- Exercise:
Give back exactly the stretch of data below from the line holding "- project(42) calls" through the line holding "This is a closed", both ends included, and leave the remaining lines out.

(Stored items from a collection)
==================================================

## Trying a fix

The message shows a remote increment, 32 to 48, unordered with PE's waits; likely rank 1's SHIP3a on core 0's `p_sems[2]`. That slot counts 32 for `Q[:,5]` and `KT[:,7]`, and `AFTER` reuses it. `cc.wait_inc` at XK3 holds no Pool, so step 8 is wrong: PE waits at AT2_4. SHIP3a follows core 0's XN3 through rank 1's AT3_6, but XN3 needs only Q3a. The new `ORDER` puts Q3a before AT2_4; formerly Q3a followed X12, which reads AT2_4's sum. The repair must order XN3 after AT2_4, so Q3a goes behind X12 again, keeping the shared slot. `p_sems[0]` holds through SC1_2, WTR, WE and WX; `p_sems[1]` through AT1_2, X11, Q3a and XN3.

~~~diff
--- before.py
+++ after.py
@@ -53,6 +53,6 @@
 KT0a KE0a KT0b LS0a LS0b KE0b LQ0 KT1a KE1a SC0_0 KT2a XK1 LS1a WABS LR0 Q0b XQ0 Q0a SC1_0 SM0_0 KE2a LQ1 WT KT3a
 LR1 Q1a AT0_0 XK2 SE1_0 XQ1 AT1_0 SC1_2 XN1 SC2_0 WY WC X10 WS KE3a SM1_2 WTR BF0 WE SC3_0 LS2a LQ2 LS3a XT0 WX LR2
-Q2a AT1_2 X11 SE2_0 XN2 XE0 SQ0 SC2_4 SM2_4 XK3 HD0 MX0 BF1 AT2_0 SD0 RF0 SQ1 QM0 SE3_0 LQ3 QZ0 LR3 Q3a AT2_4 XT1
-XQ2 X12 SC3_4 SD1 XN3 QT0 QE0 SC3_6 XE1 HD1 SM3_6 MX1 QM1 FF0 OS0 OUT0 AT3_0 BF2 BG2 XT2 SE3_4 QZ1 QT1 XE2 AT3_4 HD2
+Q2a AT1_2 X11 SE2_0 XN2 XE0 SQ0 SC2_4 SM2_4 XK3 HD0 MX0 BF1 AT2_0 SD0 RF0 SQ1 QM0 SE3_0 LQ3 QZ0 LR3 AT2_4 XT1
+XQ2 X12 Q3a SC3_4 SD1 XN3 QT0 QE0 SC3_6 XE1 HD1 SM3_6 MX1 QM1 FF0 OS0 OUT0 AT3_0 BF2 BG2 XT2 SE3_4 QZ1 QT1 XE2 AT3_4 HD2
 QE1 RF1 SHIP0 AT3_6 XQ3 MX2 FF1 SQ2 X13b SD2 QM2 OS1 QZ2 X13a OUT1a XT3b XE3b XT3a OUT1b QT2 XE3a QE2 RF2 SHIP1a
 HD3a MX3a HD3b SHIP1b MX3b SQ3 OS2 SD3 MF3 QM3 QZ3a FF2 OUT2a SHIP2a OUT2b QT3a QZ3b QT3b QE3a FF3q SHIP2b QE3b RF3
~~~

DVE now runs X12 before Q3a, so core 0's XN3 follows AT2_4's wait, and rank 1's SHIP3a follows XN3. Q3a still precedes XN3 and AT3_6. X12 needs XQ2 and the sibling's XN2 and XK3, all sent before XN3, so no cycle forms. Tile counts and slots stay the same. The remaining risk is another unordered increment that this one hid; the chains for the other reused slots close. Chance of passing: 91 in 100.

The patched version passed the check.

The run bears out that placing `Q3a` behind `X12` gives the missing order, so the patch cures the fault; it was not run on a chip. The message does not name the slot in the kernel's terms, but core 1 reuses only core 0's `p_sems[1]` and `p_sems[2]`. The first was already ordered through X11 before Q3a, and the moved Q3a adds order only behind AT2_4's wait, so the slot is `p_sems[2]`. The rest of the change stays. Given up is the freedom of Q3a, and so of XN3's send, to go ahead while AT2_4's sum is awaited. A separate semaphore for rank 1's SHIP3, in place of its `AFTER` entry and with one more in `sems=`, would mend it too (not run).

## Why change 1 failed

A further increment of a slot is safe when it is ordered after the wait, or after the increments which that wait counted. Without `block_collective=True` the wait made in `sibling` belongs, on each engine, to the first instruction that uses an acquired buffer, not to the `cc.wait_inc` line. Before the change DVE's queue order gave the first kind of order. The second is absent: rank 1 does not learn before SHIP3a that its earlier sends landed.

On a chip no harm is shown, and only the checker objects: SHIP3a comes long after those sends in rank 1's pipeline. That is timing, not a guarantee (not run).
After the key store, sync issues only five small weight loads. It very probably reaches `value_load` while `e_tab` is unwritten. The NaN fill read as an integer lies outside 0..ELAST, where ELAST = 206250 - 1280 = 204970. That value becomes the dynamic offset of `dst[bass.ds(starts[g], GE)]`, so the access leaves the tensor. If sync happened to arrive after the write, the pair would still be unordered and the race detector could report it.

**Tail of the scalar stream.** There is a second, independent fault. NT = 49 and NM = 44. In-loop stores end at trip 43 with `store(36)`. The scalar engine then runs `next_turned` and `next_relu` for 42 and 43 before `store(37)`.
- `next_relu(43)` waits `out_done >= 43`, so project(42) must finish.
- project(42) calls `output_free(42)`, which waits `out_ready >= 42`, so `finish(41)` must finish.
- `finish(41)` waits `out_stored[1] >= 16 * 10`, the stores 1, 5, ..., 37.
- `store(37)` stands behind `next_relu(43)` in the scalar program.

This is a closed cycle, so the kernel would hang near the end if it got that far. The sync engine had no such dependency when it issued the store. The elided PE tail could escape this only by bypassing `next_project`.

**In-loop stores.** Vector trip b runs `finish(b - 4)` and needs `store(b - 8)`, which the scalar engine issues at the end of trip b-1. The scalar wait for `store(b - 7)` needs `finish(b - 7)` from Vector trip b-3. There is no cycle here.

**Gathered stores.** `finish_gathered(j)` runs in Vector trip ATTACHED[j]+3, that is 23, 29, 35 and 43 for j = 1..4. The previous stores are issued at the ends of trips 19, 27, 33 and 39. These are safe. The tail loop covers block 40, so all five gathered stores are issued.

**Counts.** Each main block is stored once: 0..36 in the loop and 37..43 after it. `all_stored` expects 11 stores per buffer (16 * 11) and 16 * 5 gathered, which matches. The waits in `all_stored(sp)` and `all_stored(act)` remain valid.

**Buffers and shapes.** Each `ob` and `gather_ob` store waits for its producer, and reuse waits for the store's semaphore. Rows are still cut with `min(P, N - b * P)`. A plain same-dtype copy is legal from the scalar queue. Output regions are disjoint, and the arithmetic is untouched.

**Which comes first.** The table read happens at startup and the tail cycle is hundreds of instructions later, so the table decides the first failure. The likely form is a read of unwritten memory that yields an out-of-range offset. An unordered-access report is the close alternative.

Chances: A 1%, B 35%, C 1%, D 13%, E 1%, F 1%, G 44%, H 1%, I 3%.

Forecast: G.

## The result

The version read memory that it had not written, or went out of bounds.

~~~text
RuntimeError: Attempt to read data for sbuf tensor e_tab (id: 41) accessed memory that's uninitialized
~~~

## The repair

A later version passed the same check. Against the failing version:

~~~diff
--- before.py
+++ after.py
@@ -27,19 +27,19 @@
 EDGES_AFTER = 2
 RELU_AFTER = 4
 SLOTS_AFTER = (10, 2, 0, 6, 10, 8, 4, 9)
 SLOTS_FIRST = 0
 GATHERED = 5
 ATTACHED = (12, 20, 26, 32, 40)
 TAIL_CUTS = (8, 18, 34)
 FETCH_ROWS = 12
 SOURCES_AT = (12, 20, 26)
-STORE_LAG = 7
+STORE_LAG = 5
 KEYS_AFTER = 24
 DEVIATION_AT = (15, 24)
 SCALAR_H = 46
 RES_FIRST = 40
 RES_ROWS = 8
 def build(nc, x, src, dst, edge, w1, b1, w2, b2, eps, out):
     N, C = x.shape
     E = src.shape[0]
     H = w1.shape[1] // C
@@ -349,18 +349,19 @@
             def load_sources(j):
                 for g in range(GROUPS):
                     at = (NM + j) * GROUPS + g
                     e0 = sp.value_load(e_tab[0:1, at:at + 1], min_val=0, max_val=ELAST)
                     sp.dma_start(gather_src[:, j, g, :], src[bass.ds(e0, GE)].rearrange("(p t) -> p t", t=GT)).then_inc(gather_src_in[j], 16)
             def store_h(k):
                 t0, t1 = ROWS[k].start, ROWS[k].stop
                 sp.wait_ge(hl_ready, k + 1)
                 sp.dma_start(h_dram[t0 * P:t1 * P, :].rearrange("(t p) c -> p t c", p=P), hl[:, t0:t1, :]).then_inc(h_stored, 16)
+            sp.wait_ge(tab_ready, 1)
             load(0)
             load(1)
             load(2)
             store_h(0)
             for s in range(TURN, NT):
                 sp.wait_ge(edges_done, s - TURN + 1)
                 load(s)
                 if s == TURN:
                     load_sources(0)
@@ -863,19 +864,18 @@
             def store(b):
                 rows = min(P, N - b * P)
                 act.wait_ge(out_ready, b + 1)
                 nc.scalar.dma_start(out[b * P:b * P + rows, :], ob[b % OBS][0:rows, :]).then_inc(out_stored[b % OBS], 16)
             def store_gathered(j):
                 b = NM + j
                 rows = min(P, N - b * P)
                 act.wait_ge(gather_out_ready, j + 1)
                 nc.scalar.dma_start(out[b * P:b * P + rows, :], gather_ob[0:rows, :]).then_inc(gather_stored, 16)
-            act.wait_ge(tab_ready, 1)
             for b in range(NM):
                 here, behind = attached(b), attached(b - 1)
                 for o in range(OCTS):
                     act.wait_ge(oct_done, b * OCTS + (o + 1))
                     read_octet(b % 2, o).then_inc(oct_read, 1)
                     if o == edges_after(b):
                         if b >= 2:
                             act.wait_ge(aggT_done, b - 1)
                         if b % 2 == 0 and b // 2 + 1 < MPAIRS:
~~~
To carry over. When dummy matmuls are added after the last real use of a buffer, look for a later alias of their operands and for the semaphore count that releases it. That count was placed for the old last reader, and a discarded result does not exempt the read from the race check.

==================================================

- Answer for the task:
- project(42) calls `output_free(42)`, which waits `out_ready >= 42`, so `finish(41)` must finish.
- `finish(41)` waits `out_stored[1] >= 16 * 10`, the stores 1, 5, ..., 37.
- `store(37)` stands behind `next_relu(43)` in the scalar program.

This is a closed cycle, so the kernel would hang near the end if it got that far. The sync engine had no such dependency when it issued the store. The elided PE tail could escape this only by bypassing `next_project`.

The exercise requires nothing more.